L’enfer que Sigmund Freud et le narrateur vont visiter n’est cependant pas celui de Dante. Dans l’enfer catholique, des légions de démons divers et variés faisaient subir aux damnés d’éternels tourments. Alors qu'on pouvait imaginer les portes de l'enfer de Dante comme Auguste Rodin l'avait fait, lourdes et massives, celles de celui dans lequel pénètrent le narrateur et son mentor sont en simple fer forgé ; ce sont celles du camp d’Auschwitz :

« Je me trouvais devant un portail de fer, derrière lequel cinq musiciens affublés de vêtements étranges, à rayures, jouaient, assis sur une estrade placée au centre d’une esplanade. […] Devant le portail se tenaient dix hommes armés. Ils riaient. Ils étaient gentils et amicaux. À plusieurs, ils débloquèrent le portail et l’ouvrirent tout grand, m’invitant à rentrer. »

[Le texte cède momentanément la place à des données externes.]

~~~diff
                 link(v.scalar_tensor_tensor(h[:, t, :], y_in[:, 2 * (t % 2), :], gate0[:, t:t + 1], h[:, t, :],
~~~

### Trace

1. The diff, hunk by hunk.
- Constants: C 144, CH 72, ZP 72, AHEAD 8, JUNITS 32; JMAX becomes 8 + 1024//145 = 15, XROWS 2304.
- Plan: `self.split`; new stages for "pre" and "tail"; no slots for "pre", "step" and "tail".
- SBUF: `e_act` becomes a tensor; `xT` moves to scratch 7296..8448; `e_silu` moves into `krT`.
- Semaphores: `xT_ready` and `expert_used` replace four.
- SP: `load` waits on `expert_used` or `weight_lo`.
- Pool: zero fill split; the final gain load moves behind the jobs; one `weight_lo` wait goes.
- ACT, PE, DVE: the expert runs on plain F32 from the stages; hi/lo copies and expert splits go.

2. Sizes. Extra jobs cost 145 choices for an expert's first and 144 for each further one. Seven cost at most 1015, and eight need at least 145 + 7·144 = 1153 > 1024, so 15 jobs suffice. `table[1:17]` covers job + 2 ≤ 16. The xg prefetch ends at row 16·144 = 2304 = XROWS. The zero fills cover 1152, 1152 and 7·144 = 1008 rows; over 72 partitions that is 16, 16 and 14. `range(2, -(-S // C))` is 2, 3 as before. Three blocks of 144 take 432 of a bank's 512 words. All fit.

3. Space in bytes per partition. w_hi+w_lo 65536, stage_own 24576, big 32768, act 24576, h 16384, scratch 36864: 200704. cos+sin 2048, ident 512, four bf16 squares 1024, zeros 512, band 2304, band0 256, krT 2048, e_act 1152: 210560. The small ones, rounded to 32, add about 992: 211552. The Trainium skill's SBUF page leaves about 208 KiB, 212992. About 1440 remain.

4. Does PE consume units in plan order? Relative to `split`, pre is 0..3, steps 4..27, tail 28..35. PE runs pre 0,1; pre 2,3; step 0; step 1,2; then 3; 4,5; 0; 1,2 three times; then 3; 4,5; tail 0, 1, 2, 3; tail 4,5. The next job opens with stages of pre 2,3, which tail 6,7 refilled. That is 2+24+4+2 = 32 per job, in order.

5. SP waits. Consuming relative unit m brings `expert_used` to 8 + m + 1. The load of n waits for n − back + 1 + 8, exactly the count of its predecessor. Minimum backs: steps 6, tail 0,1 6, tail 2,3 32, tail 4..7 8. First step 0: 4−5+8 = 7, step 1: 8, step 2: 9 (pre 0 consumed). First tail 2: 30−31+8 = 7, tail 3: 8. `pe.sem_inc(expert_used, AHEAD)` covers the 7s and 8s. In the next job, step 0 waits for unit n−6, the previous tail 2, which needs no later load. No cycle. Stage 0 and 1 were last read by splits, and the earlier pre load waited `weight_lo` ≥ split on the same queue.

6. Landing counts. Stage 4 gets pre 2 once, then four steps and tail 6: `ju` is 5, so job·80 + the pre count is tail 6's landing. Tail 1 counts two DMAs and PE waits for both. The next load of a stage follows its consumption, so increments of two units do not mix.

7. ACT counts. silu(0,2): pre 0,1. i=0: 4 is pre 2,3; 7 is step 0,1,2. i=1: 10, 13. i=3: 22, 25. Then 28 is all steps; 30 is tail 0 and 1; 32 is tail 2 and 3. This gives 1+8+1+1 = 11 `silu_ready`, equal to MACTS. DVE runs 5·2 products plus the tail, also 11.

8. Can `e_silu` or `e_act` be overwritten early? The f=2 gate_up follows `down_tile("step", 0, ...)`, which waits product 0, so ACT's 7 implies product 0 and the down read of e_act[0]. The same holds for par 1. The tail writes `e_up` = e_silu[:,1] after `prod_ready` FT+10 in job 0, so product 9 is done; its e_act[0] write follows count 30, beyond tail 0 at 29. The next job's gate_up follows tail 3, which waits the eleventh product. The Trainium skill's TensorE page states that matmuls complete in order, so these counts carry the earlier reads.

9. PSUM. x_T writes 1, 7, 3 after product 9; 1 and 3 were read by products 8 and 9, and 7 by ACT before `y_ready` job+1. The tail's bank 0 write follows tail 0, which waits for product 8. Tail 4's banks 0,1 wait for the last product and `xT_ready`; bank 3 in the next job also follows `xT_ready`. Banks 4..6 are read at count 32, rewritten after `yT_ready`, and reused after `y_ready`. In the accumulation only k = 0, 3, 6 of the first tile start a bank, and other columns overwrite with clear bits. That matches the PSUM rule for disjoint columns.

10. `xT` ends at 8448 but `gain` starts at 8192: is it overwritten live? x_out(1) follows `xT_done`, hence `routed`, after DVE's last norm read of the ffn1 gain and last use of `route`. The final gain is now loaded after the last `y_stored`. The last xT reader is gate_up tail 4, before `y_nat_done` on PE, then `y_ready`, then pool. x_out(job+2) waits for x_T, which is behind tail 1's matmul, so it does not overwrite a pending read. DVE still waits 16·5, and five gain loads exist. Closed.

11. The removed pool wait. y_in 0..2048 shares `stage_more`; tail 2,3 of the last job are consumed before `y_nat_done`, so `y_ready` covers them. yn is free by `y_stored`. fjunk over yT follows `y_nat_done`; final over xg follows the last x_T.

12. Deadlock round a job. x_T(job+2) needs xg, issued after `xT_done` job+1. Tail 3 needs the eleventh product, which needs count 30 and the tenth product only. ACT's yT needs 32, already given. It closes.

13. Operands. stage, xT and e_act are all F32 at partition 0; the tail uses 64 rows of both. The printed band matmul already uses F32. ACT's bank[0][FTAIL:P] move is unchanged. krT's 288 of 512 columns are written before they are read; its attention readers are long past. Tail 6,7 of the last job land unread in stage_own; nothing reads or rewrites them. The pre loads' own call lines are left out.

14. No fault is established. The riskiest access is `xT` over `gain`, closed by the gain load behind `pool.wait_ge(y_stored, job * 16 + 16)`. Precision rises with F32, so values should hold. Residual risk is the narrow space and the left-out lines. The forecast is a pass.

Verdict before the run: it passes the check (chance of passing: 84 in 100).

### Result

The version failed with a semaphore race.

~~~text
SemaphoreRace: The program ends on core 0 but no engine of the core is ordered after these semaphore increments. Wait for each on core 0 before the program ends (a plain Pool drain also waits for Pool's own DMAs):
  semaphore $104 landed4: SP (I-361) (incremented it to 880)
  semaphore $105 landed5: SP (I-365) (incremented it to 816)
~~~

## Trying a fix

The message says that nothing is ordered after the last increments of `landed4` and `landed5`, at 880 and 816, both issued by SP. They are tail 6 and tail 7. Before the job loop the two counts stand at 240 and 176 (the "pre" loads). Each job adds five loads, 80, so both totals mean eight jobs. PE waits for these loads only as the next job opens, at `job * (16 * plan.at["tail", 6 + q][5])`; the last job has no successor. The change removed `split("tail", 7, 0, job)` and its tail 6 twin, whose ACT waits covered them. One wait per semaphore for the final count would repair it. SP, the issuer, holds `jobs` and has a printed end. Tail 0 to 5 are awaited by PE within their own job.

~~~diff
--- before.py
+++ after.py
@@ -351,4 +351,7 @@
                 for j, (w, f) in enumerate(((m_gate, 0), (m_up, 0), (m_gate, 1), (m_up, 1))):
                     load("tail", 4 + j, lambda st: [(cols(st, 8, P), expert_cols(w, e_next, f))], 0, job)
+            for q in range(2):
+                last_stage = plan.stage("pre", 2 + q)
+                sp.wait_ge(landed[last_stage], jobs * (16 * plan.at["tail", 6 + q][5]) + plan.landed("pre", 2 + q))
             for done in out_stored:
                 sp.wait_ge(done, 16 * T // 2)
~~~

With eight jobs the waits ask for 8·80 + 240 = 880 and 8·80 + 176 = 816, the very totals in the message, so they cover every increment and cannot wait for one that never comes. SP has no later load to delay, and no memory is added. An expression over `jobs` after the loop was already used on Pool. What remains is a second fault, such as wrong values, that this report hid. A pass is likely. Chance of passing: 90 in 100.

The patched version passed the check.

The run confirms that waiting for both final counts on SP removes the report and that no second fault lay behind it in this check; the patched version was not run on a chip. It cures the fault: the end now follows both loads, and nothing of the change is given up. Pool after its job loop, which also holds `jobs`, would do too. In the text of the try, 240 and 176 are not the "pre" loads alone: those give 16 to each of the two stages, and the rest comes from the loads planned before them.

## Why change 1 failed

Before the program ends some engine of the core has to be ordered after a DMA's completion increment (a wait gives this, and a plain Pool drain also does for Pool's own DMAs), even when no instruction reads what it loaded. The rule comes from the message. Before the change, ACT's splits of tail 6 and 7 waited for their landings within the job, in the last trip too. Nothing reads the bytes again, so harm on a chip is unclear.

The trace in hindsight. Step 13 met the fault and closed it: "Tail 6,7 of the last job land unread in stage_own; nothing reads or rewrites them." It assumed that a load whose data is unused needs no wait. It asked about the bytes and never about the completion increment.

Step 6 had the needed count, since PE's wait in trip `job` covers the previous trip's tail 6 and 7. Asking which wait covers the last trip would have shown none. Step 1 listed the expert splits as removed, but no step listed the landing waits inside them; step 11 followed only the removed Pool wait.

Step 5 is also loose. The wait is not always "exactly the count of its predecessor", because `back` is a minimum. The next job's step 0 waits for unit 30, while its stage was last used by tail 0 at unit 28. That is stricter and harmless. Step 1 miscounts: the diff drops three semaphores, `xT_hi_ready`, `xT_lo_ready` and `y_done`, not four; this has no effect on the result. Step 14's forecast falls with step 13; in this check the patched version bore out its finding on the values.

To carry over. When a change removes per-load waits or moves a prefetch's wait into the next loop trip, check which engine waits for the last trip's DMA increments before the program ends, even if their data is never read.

Taslitzky, Le petit camp à Buchenwald
La modernité est marquée par l’éclipse de Dieu. Dieu ne s’est pas seulement retiré du monde, Il s’est aussi retiré de l’au-delà. Contrairement à ce qu'annonçait Matthieu, les derniers ne sont désormais plus les premiers, ils restent les derniers. L’enfer décrit par Giorgio Pressburger n’est pas habité de pêcheurs punis pour leurs fautes, au contraire, il fête les sinistres retrouvailles des victimes innocentes et de leurs bourreaux. Situé sous Jérusalem, l'enfer de Dante était constitué de cercles concentriques allant jusqu'au centre de la terre où Lucifer résidait. L'enfer décrit par Giorgio Pressbuger est situé sous la capitale du XXe siècle, Vienne. Si le passage d'un cercle à un autre se fait sous forme analogique, selon la méthode des associations d'idées, la topographie de cet enfer demeure dantesque : des torrents de boue et des fleuves charriant des morts le parcourent, des ravins emplis de corps mutilés le lézardent, des immeubles entiers de pendus, des caves et des cellules nauséabondes pleines de cadavres putréfiés le remplissent. Quant aux glaces qui le recouvrent en certains endroits, ce sont celles, sibériennes, de Kolyma. Les victimes innocentes sont celles de toutes les idéologies meurtrières du siècle, pas seulement celles du nazisme, même si celles-ci sont les plus nombreuses. À la place de Minos, c’est le plus sadique des SS, Josef Mengele, « l’équarisseur d’êtres humains », qui, comme il le faisait à Auschwitz, juge et reforme les couples de victimes et de tortionnaires : avec son fusil, Juan Luis Trescastro tire encore et encore dans le cul de Federico García Lorca, Lavrenti Béria, chef du NKVD, « le maître des ombres, frère de la nuit et du mensonge, du chantage et de l’assassinat de masse », continue de massacrer Vsevolod Meyerhold et des multitudes de SS, de membres de l’Ovra ou des différentes polices secrètes soviétiques qui se sont succédées dans le temps torturent et assassinent d’innocents martyrs. Parmi eux, il y a d’innombrables anonymes, mais aussi des parents et, comme c’était le cas chez Dante[1], des hommes célèbres : des politiciens, des peintres et surtout des écrivains. Au gré de leurs pérégrinations souterraines, le narrateur et Sigmund Freud croiseront aussi bien Milena Jesenská et Anne Frank qu’Isaac Babel et Ossip Mandelstam ou Rosa Luxembourg et Antonio Gramsci. Tous doivent éternellement revivre leur calvaire sous la garde d’un étrange cerbère :

« Un fort aboiement résonna. Des mots, certes humains, mais hurlés, aboyés à gorge déployée par trois voix sonores, rauques et puissantes, en trois langues qui se mêlaient pour en former une nouvelle : à la fois nouvelle et ancienne, un composé d’allemand, de français et d’anglais. »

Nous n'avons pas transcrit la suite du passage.